Antes de responder Ramón tiene que refugiarse en
ese azul del cielo plasmado en sus recuerdos como único amparo ante el eterno
enemigo de caminos y ángulos caprichosos representados por los ingenuos
escondites de su morada de amor. Tal y como lo cuentan los cercanos bosques en
esas viejas y osadas maniobras por lograr que las vertientes sigan manifestando
su poder; en donde todo sigue siendo lo mismo, distinto. En donde ella ahora es invisible.

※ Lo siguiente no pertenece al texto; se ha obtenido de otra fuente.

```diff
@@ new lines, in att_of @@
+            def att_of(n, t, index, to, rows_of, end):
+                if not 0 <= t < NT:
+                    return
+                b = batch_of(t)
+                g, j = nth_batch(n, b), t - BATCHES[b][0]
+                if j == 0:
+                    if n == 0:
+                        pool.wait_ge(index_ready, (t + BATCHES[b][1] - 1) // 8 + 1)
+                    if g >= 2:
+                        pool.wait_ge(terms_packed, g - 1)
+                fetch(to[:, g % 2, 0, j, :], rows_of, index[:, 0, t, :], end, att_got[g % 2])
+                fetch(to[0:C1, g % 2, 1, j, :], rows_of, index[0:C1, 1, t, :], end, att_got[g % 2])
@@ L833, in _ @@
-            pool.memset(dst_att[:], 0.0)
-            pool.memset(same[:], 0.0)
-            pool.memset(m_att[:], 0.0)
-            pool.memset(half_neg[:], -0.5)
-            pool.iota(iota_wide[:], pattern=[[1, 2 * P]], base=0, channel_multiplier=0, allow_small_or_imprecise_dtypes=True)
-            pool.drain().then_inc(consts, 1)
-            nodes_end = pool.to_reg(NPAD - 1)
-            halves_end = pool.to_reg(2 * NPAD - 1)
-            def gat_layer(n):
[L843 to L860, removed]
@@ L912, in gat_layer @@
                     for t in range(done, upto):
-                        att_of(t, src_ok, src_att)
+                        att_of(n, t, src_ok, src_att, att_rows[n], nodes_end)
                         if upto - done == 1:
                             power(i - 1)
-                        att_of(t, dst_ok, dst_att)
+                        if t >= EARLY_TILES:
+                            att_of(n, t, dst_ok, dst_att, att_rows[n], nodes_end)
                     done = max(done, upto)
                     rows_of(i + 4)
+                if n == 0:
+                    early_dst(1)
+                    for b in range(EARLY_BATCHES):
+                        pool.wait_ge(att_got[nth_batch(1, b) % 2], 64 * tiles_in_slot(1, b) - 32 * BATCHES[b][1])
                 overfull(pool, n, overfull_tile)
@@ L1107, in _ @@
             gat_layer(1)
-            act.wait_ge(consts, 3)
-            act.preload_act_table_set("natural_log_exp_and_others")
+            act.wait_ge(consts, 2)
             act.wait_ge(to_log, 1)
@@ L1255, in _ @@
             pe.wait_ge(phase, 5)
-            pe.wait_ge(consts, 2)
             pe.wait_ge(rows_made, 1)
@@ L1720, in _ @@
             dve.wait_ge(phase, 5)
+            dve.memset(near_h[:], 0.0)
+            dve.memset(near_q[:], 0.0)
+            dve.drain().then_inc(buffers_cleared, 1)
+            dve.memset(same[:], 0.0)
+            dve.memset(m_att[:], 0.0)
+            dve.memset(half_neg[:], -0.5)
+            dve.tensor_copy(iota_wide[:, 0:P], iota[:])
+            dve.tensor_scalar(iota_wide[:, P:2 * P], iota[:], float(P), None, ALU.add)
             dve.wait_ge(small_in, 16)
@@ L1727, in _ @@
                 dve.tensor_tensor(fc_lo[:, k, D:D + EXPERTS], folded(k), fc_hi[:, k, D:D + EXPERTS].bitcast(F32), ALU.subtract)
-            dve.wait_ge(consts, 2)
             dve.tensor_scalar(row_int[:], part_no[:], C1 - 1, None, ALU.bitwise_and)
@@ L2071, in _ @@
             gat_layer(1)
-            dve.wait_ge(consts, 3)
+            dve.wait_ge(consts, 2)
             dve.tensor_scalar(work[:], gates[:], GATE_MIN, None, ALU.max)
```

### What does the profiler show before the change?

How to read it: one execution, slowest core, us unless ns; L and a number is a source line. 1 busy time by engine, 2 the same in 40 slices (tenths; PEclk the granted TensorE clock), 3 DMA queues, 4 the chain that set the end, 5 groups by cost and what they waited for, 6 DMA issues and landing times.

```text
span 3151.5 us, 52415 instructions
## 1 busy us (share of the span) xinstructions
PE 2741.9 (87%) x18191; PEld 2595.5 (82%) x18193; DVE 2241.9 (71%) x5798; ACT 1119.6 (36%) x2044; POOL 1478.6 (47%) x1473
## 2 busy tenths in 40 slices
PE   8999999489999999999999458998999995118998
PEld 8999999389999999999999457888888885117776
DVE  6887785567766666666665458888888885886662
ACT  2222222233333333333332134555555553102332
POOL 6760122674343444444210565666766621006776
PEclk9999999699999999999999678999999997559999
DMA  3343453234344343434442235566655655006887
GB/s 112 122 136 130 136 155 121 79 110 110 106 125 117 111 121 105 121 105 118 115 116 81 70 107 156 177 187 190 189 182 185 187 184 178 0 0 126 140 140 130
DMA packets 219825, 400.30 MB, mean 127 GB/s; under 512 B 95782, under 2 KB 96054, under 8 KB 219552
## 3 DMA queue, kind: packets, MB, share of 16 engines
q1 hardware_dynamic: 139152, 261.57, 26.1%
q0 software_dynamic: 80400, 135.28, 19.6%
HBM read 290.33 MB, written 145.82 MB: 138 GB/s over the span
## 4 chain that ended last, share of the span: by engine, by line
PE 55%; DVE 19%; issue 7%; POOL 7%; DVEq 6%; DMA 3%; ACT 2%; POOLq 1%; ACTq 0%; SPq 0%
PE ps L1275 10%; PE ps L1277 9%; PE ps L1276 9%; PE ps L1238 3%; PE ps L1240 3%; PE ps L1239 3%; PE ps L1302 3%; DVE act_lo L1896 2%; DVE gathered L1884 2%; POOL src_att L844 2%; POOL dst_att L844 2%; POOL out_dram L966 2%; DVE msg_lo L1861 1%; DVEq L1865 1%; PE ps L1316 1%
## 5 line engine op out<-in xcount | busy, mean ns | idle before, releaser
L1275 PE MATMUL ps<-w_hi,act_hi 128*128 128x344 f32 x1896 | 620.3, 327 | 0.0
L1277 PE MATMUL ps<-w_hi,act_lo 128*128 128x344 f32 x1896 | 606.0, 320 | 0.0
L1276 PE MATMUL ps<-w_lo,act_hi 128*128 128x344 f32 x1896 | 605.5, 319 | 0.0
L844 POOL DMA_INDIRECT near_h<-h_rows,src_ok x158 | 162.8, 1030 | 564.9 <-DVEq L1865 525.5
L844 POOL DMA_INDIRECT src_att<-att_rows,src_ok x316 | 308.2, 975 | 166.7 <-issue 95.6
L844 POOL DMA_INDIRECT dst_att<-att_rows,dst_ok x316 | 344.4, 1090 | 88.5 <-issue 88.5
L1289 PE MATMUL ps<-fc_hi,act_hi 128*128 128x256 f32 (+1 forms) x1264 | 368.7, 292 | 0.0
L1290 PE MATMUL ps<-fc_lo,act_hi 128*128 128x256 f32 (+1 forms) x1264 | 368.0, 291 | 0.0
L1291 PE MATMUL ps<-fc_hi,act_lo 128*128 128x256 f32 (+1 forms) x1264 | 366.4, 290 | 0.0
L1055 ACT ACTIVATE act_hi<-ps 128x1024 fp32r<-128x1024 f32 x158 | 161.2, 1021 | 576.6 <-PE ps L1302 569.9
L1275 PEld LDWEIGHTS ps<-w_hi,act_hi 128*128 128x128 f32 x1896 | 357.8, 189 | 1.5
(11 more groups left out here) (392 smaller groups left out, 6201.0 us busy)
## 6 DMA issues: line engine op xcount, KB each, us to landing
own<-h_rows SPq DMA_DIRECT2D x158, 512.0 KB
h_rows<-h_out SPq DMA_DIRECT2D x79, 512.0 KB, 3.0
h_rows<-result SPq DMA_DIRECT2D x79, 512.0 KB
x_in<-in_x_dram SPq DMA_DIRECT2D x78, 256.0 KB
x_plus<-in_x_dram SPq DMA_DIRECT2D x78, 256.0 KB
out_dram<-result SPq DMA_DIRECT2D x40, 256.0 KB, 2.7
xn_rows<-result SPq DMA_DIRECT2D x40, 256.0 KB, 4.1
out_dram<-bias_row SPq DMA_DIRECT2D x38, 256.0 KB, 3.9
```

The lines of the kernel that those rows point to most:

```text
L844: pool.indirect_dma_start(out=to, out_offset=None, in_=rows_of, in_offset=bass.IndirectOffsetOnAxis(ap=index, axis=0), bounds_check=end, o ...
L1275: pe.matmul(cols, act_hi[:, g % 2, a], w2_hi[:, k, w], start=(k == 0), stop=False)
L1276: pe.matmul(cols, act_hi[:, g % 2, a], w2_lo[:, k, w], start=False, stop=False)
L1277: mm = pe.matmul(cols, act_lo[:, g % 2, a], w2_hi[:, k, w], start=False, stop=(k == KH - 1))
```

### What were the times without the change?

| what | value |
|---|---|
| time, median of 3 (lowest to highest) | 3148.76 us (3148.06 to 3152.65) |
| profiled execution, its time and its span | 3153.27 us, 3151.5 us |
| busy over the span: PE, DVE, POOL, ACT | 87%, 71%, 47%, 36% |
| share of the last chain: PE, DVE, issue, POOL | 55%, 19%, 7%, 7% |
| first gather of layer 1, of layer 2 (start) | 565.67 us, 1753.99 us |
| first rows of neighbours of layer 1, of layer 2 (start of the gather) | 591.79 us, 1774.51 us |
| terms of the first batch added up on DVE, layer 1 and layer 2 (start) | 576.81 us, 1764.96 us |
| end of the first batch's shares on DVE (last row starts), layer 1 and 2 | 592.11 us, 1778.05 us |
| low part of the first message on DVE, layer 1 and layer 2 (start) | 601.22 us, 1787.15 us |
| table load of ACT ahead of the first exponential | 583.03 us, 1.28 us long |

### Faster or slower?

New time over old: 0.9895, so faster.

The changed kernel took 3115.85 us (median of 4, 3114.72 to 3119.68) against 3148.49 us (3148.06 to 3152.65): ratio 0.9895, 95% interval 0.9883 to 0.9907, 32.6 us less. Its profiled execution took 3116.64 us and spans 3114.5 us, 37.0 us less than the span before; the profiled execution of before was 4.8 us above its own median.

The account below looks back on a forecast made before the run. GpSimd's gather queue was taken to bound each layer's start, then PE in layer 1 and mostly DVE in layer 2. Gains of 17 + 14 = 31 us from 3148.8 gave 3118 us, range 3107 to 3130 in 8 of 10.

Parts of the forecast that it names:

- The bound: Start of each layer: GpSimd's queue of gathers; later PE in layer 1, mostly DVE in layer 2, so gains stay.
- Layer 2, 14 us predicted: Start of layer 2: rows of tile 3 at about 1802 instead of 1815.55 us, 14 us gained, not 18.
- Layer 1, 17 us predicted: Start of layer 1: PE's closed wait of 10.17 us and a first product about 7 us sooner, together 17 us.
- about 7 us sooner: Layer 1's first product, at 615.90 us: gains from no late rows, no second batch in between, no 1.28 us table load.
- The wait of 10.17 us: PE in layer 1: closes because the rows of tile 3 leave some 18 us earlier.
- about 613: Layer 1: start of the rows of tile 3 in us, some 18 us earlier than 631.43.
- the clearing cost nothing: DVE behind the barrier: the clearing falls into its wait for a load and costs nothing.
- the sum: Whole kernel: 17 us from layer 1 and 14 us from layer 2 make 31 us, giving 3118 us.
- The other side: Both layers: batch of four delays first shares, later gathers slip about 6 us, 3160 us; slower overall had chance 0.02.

-¡Vámonosss de aquí! –grita Ramón, azotando su caballito vacío sobre la barra;
acomodándose hacia atrás su cabello aun humedecido.
-¿A dónde?
-No me imporrrta... ¡a cualquier parrrte!...
-Mi rrreputación le pertenece a esta sssucia
barra, chico.
-Mi vida le perrrtenece a los blancosss montesss,
muñeca... ¡Y tú no eres más que ella...
acaso másss que yo...!
La conciencia no puede conocerlo todo; pero, aun
cuando parezca contradictorio, sí logra asimilarlo todo, aun lo no conocido.
Pablo, a
pesar de haberse convertido en momentáneo mecenas en el luto de Ramón –tomando en cuenta que en ocasiones el amor
y la pasión suelen fundirse en un
concepto, eternos ocasionales-, se concreta a recibir varios billetes, con todas sus pruebas
antifalsificación desbarrancándose por los bordes, de una mano que en sus
formas recibe a la vez las violáceas
notas de los “Implicados”, por capricho de Ada.
Pablo le pide a ese par de presuntos afortunados
que ya se marchen, antes de que al usurero de Hates se le ocurra crear una
nueva versión del programa...
¿Y qué demonios está pasando allá arriba, más allá de los “programas”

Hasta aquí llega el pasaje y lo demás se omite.